The tone of the liminal fantasy could be described as blasé. An excellent example may be found in Joan Aiken’s Armitage family stories, in which the family all remain remarkably calm when unicorns appear on their lawn (“Yes, But Today is Tuesday” [1953]). The tone of Aiken’s work is matter-of-fact and casual; unlike James Thurber’s “The Unicorn in the Garden” (1940), it is not trying to trick anyone. The protagonist in M. John Harrison’s “I Did It” (2001) spends a great deal of time discussing why he put an axe in his head, and whether it looks good, but neither he, nor anyone else, questions the viability of its presence. While liminal fantasy casualizes the fantastic within the experience of the protagonist, it estranges the reader. The situation is odd, and it is our reaction to oddness that is being exploited. Whereas in the portal fantasy we ride with the protagonist, in the liminal fantasy we sit in the subconscious of the point of view character, quietly screaming, “But something is wrong,” a dream on the point of becoming lucid. While the intrusion fantasy is fascinated with the monster, the liminal fantasy wallows in ennui. To cross the portal is to confront the illusion, but confrontation (as we shall see in chapter 1) reduces rather than intensifies the fantastic. The transliminal moment, which brings us up to the liminal point and then refuses to cross the threshold, has much greater potential to generate fear, awe, and confusion—all intensely important emotions in the creation of the fantastic mode.
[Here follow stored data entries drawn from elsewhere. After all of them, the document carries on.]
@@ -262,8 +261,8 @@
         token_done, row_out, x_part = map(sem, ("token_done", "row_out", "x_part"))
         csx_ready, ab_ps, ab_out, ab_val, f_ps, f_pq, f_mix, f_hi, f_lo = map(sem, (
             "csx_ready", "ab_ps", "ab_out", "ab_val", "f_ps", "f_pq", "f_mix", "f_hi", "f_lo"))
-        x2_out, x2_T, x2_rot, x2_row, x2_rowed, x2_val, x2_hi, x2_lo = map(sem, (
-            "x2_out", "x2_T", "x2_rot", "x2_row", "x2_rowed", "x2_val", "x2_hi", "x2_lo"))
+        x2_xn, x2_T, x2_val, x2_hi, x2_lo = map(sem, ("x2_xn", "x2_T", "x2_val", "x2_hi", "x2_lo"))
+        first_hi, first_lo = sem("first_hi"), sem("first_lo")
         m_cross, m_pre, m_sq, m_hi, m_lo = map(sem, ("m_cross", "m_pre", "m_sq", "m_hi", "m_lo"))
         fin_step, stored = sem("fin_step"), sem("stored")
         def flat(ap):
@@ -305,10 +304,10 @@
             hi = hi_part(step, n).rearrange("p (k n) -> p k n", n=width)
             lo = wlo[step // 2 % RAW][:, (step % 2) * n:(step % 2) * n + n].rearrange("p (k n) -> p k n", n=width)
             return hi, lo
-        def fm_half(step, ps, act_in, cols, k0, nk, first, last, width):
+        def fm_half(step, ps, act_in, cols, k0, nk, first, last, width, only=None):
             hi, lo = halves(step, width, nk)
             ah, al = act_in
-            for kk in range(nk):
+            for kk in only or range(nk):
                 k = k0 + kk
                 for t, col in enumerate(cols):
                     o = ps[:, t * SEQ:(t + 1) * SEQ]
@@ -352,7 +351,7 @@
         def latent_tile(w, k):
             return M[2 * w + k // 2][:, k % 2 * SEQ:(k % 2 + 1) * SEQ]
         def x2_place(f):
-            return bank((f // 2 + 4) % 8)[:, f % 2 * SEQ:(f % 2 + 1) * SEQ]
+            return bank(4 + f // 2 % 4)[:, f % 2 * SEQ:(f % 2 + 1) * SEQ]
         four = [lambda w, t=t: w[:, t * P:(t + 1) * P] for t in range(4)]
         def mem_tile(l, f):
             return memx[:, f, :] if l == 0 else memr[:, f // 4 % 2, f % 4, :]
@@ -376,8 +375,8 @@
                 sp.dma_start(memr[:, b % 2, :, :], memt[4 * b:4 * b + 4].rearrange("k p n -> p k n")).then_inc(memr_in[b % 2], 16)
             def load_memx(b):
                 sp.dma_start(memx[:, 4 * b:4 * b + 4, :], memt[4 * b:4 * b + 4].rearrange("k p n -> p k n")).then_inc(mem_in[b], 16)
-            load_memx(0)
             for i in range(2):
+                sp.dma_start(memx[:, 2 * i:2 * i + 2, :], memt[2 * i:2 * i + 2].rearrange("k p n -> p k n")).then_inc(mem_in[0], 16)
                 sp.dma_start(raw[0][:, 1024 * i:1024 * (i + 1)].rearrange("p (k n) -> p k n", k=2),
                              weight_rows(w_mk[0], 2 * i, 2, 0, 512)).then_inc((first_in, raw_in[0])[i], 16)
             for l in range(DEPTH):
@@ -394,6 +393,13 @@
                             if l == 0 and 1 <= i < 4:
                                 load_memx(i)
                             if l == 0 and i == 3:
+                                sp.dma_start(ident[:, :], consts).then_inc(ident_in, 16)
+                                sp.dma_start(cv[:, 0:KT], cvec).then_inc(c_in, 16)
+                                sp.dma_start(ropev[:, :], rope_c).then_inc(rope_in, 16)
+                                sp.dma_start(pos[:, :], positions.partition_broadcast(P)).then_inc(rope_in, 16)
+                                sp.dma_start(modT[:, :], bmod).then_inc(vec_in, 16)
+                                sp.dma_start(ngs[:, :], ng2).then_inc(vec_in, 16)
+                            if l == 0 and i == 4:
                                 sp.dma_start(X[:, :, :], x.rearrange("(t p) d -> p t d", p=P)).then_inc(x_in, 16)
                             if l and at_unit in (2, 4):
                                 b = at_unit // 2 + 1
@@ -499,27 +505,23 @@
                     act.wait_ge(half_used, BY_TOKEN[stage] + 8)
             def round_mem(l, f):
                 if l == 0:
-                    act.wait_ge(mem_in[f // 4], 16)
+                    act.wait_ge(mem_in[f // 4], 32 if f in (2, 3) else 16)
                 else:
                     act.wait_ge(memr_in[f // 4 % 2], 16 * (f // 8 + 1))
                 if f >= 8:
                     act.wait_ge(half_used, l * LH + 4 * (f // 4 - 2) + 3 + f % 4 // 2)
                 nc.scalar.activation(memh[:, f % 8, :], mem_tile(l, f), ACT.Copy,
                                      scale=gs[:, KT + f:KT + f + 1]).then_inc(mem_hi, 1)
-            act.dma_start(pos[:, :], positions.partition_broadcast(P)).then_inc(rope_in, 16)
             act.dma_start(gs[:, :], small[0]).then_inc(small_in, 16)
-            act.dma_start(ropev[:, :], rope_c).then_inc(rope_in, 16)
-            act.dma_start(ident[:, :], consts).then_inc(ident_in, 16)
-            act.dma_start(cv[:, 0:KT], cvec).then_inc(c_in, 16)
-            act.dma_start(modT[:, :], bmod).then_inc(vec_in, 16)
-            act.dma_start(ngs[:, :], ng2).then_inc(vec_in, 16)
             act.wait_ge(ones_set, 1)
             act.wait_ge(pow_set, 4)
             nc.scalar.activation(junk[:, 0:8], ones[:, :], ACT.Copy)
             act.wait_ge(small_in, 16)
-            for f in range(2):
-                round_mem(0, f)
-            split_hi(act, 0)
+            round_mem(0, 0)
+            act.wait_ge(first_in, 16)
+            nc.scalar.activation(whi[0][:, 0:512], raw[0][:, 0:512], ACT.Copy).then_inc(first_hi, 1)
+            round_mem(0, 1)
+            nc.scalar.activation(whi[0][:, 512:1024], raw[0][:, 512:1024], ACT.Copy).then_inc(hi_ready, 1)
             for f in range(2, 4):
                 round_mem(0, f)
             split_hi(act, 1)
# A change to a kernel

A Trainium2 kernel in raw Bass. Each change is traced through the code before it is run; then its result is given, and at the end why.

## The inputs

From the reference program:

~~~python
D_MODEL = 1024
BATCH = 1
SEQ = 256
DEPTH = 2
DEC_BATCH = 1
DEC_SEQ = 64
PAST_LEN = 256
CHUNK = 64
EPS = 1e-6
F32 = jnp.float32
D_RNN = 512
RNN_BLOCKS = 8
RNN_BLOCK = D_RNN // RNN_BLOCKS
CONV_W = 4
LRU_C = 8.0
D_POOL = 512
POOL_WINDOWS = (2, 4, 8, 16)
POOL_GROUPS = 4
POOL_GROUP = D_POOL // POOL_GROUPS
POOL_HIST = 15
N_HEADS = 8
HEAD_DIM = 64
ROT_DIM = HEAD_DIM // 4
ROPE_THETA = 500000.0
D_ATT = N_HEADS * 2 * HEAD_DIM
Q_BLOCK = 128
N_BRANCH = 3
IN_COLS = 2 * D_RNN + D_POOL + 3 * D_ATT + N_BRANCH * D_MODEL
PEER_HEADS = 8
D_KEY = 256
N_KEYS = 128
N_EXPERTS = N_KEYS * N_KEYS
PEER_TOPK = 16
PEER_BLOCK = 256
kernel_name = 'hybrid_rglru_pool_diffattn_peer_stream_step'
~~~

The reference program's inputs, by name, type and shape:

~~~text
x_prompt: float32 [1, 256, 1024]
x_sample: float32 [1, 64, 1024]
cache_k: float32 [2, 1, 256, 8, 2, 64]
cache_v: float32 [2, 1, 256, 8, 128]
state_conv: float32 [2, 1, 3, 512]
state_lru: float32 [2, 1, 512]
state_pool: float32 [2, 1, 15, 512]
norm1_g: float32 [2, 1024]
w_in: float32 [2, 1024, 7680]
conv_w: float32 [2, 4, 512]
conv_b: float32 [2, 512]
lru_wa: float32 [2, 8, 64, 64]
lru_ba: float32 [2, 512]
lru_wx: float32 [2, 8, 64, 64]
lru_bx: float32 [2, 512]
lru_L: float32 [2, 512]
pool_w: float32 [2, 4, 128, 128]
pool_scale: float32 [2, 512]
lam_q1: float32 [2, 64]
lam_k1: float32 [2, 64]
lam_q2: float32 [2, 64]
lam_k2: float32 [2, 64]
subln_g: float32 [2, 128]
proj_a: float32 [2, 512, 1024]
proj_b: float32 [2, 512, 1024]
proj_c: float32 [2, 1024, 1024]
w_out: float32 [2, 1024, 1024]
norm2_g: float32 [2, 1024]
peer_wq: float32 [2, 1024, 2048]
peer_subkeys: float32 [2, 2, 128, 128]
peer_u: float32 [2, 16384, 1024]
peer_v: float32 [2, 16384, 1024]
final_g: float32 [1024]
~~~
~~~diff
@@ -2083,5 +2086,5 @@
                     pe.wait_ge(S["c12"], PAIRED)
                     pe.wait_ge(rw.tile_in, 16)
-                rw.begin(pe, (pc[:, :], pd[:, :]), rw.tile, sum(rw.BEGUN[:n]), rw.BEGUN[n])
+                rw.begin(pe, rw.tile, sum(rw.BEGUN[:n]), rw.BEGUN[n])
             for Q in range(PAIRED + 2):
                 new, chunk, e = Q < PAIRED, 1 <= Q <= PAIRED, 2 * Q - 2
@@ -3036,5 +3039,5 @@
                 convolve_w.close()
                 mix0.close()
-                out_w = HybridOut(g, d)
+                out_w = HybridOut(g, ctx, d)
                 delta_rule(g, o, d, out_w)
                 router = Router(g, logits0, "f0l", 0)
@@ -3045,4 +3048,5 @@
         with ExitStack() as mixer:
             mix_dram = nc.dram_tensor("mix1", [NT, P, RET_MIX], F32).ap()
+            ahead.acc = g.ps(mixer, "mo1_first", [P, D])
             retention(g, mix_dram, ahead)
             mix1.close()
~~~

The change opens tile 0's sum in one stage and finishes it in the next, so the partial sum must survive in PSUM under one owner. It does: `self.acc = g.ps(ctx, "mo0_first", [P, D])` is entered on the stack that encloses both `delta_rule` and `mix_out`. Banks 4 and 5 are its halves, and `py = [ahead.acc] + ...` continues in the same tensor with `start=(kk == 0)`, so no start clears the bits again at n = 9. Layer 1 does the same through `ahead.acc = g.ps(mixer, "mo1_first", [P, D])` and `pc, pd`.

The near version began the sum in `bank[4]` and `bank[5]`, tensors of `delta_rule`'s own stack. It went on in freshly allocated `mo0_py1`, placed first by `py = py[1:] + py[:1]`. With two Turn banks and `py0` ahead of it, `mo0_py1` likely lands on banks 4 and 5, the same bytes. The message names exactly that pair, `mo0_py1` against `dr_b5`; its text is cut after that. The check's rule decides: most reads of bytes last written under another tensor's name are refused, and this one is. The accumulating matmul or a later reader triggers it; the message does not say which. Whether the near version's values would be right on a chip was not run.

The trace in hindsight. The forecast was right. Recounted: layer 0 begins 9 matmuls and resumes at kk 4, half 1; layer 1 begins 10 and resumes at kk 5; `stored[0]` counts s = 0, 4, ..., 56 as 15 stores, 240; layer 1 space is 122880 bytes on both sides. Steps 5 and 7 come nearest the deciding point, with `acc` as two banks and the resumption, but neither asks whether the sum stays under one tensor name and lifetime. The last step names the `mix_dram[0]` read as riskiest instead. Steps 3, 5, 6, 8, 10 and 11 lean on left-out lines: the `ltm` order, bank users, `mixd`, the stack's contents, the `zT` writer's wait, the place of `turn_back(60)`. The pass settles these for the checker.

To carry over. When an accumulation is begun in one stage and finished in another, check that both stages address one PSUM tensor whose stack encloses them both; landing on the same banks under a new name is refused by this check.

Liminal fantasy may rely on conscious exaggeration of the mimetic style. Indeed, in defiance of the conventional understanding of the fantastic as straight-faced, the effectiveness of this category may rest with its adoption of the ironic mode. It seems clear that this category is shaped as much by doubts and questions as by assertions. It is perhaps the most interesting, though also the most elusive, of the categories proposed here. The liminal fantasy relies on a number of different techniques, but central to its construction of the Absurd are (1) irony and equipoise, (2) the twisting of the metonymic/metaphorical structures of fantasy, and (3) a construction of a point of balance right at the edge of belief.
This kind of fantasy may be the most demanding of the four categories outlined here and the one that most requires for its effectiveness the understanding and subversion of our expectations of the fantastic.